#### Activity
Lines before the one containing "A Trainium2 kernel" are left out. Retype that line and the rest through the end of the material exactly.

○ ○ ○ ○ ○

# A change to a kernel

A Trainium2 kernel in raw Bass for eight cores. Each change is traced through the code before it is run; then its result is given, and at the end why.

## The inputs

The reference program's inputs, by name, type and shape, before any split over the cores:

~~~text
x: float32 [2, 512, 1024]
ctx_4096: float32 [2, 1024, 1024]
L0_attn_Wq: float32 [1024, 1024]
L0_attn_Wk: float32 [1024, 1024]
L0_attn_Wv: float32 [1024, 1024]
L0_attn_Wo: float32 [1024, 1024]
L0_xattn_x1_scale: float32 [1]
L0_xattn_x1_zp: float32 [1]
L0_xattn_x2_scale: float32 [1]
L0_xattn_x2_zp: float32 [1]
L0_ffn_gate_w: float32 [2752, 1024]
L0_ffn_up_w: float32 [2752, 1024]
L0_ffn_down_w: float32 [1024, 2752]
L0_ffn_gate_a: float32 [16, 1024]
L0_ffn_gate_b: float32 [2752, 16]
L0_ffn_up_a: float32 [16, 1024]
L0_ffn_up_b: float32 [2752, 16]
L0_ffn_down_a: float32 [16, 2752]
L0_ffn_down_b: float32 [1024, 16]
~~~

○ ○ ○ ○ ○

#### Exercise answer
A Trainium2 kernel in raw Bass for eight cores. Each change is traced through the code before it is run; then its result is given, and at the end why.

## The inputs

The reference program's inputs, by name, type and shape, before any split over the cores:

~~~text
x: float32 [2, 512, 1024]
ctx_4096: float32 [2, 1024, 1024]
L0_attn_Wq: float32 [1024, 1024]
L0_attn_Wk: float32 [1024, 1024]
L0_attn_Wv: float32 [1024, 1024]
L0_attn_Wo: float32 [1024, 1024]
L0_xattn_x1_scale: float32 [1]
L0_xattn_x1_zp: float32 [1]
L0_xattn_x2_scale: float32 [1]
L0_xattn_x2_zp: float32 [1]
L0_ffn_gate_w: float32 [2752, 1024]
L0_ffn_up_w: float32 [2752, 1024]
L0_ffn_down_w: float32 [1024, 2752]
L0_ffn_gate_a: float32 [16, 1024]
L0_ffn_gate_b: float32 [2752, 16]
L0_ffn_up_a: float32 [16, 1024]
L0_ffn_up_b: float32 [2752, 16]
L0_ffn_down_a: float32 [16, 2752]
L0_ffn_down_b: float32 [1024, 16]
~~~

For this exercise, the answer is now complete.